Rex Kare received the Master of Fine Arts from the New York Academy of Art, Graduate School of Figurative Art, and the Bachelor of Art from the University of Dallas. Kare has taught at Brookhaven College and at the University of Dallas since 2002. Recent exhibitions include: Recent Work, University of Dallas, 2003; Recent Works, Betz Gallery, Houston, 2002; Convergence, New York Academy of Art, 2002; Inaugural Exhibition, Vine Arts Gallery, Houston, 2001.


Rex Kare's work can be seen online at http://www.karestudio.com.



Endnotes
  1. Jürgen Habermas, Knowledge and Human Interests, trans.
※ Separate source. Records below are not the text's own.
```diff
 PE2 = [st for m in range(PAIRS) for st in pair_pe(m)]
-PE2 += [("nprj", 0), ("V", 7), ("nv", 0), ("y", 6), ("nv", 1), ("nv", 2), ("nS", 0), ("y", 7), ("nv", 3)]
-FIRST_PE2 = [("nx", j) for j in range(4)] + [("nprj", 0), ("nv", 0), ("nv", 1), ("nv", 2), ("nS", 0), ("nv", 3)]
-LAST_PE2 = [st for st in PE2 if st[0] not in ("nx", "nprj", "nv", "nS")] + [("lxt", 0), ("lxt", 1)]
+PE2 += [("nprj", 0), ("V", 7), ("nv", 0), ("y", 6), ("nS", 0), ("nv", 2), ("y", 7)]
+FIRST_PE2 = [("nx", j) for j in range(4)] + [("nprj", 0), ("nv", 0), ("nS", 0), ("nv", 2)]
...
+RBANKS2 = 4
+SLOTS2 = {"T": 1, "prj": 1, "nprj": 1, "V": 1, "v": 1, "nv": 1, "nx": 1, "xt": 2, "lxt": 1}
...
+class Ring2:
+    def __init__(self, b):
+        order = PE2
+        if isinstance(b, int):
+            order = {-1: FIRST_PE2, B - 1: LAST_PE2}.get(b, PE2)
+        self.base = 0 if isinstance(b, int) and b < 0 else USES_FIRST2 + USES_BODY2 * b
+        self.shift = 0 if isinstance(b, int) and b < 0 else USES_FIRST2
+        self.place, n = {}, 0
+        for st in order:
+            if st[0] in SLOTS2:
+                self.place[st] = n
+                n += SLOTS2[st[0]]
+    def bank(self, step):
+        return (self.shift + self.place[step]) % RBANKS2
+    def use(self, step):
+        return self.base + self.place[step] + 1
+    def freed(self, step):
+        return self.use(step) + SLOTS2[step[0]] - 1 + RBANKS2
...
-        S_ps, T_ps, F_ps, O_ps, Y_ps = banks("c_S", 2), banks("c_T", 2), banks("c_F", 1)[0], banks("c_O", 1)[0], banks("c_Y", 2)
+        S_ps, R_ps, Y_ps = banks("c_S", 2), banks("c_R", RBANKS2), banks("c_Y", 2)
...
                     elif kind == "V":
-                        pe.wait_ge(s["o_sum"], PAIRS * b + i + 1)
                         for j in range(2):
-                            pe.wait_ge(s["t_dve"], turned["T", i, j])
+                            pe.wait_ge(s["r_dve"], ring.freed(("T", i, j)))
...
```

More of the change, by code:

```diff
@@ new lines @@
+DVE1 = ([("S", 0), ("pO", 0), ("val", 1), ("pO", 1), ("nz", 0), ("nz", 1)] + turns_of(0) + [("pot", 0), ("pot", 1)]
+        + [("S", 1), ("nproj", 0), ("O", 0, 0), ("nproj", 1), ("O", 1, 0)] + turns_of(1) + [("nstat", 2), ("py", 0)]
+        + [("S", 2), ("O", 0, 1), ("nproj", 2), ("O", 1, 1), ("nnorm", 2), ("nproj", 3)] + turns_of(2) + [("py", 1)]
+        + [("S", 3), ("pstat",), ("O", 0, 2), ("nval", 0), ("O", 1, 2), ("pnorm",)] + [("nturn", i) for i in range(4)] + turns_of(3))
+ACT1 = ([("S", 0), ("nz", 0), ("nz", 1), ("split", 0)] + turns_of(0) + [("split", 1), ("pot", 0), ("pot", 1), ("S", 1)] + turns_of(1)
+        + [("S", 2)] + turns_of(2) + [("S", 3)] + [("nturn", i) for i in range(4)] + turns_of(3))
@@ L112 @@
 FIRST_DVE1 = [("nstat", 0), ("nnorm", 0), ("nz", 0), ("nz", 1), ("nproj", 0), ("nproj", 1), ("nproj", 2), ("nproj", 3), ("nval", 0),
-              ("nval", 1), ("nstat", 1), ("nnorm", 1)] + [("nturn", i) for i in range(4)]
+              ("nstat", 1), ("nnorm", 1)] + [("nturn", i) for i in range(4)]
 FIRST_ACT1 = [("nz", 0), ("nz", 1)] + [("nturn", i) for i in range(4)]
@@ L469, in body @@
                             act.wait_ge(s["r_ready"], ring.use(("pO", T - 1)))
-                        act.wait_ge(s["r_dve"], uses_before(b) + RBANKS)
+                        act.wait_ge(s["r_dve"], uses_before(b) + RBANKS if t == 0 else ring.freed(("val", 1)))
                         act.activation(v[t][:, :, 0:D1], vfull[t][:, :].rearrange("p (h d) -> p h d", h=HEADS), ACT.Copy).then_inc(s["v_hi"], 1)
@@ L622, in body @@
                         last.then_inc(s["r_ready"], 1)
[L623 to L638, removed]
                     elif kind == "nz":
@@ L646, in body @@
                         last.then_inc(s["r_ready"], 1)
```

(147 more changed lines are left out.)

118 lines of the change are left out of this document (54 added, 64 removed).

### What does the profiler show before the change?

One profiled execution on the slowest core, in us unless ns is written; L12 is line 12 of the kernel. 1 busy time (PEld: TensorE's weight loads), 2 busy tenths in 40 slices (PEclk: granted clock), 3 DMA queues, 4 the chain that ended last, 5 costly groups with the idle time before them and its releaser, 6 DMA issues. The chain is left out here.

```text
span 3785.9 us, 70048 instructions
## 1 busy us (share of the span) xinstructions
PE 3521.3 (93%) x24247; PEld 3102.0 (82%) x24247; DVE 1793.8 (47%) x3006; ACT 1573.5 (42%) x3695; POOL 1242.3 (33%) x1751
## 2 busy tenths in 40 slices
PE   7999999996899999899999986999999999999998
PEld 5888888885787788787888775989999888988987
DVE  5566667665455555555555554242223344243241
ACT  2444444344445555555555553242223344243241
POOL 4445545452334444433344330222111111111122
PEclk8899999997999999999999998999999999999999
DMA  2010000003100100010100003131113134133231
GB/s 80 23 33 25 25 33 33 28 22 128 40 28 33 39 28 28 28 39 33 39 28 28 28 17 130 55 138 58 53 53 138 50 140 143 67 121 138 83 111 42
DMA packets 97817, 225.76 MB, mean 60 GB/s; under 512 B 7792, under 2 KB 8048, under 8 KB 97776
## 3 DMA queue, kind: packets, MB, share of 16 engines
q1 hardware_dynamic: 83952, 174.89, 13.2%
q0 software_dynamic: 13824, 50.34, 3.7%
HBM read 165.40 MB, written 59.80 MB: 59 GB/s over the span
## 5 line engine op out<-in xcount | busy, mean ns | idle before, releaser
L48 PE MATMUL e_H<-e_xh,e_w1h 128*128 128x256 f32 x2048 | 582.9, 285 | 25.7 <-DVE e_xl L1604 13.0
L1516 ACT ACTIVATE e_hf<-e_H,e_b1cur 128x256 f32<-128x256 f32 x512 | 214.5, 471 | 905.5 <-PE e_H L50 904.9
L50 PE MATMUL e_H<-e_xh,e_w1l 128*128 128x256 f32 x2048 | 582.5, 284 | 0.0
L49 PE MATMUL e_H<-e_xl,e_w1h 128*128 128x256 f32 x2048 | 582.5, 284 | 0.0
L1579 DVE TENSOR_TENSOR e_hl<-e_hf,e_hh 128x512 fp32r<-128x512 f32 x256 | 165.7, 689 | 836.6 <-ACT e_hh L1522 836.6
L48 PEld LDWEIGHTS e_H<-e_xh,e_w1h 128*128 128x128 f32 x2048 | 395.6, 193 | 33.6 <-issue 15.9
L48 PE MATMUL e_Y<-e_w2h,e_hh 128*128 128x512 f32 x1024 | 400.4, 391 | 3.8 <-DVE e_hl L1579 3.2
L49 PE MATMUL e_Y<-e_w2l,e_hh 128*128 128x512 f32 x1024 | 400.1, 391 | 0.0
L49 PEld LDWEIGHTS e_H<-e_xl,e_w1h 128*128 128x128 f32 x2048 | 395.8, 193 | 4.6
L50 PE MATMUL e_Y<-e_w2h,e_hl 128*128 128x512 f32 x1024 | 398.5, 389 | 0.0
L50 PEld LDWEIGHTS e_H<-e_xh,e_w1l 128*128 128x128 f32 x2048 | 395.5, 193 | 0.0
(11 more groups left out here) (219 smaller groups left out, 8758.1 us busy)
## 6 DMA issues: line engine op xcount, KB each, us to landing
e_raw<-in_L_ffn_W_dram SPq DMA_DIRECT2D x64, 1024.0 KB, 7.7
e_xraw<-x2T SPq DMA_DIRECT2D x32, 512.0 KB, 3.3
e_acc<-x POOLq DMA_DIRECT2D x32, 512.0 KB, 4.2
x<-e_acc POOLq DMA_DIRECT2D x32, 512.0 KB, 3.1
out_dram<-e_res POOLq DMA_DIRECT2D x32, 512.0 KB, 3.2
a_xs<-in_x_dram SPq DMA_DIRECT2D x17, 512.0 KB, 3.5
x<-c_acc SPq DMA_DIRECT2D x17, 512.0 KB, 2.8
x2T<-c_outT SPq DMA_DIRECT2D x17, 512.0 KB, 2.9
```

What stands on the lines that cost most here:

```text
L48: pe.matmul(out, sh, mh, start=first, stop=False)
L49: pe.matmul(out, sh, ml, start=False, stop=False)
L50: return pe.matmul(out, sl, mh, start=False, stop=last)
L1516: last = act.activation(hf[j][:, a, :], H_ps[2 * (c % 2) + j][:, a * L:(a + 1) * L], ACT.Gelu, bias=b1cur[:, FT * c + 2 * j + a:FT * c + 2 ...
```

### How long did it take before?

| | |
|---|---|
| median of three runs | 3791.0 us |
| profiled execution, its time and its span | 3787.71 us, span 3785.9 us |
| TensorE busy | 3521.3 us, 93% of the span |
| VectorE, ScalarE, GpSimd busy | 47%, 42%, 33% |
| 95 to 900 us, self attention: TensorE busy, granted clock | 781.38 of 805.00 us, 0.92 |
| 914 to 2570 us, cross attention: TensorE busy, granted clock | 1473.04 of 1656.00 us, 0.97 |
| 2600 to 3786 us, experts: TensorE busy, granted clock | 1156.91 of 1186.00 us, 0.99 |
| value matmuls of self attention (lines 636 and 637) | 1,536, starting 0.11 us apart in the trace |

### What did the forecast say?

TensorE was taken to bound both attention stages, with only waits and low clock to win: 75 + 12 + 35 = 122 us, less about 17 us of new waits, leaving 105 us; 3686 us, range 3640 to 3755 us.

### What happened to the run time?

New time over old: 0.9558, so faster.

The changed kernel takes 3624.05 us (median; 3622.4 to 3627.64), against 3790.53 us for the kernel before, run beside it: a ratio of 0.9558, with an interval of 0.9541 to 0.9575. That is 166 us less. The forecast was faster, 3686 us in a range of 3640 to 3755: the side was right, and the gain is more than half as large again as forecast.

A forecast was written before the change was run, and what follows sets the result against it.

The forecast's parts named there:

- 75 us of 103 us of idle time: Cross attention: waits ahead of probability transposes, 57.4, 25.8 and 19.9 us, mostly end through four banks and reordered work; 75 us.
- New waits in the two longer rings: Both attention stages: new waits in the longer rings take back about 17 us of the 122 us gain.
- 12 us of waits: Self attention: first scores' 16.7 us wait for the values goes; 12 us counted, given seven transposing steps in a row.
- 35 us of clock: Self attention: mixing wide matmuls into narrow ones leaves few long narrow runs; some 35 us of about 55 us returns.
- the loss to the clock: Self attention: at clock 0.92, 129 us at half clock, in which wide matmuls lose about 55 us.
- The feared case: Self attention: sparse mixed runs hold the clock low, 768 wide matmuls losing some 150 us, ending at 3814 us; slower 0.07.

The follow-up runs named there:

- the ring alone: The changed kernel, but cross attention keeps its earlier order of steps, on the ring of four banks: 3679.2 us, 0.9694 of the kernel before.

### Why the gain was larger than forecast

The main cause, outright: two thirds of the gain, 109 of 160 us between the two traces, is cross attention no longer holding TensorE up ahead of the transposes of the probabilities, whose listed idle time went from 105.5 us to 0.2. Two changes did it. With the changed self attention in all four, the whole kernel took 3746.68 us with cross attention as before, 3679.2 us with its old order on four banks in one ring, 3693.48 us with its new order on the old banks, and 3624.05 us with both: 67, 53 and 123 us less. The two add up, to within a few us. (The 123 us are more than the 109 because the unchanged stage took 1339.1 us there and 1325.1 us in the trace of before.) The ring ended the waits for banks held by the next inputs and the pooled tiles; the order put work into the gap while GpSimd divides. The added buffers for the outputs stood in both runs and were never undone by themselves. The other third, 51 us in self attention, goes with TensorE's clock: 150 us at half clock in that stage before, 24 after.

Jeremy J. Shapiro (Boston: Beacon Press, 1971), 309.
  2. W. H. Auden, The Shield of Achilles [1952]. The Shield of Achilles (New York: Random House, 1955).
  3. Robert Grosseteste, Commentarium in Hexaemeron: "Haec [light] per se pulchra est, quia ejus natura simplex est, sibiaque omnia simul." Lest a single quotation wrongly suggest that the medieval regard of light and of beauty was as simple as Grosseteste's characterization of light, it must be immediately stipulated that the matter was substantially more complex. For a useful introduction, see Umberto Eco, The Aesthetics of Thomas Aquinas, trans. Hugh Bredin (Cambridge, MA.: Harvard University Press, 1988) and Eco's Art and Beauty in the Middle Ages, trans. Hugh Bredin (New Haven: Yale University Press, 1986). A larger scope, with a useful treatment of the lumen-lux distinction, is given in Martin Jay's magisterial Downcast Eyes: The Denigration of Vision in Twentieth-Century French Thought (Berkeley: University of California Press, 1993).
  4. Immanuel Kant, Critique of Aesthetic Judgment, § 48.
  5. Inter alia, see Arthur C. Danto, The Abuse of Beauty: Aesthetics and the Concept of Art (Chicago: Open Court, 2003); Hal Foster, Compulsive Beauty (Cambridge, MA: M. I. T. Press, 1993); Jeremy Gilbert-Rolfe, Beauty and the Contemporary Sublime (New York: Allworth Press, 1999); Dave Hickey, The Invisible Dragon: Four Essays on Beauty (Los Angeles: Art Issues Press, 1993), Elaine Scary, On Beauty and Being Just (Princeton: Princeton University Press, 1999); Peter Schjeldahl, "Notes on Beauty," Uncontrollable Beauty: Toward a New Aesthetics, ed. Bill Beckley, David Shapiro (New York: Allworth Press, 1998); Wendy Steiner, Venus in Exile: The Rejection of Beauty in Twentieth-Century Art (New York: Free Press, 2001).
  6. See Arthur C. Danto, "Kalliphobia in Contemporary Art," Art Journal 63:2 (Summer 2004), 24-35, and the texts in n. 5.
  7. Alexander Alberro, "Beauty Knows No Pain," Art Journal 63:2 (Summer 2004), 36-43.
  8. Danto, as n. 8. Jacques-Louis David, Marat Assasiné, 1793, oil on canvas 65 x 50.3 inches, Musée d'art ancien, Musée royaux des Beaux-Arts, Brussels.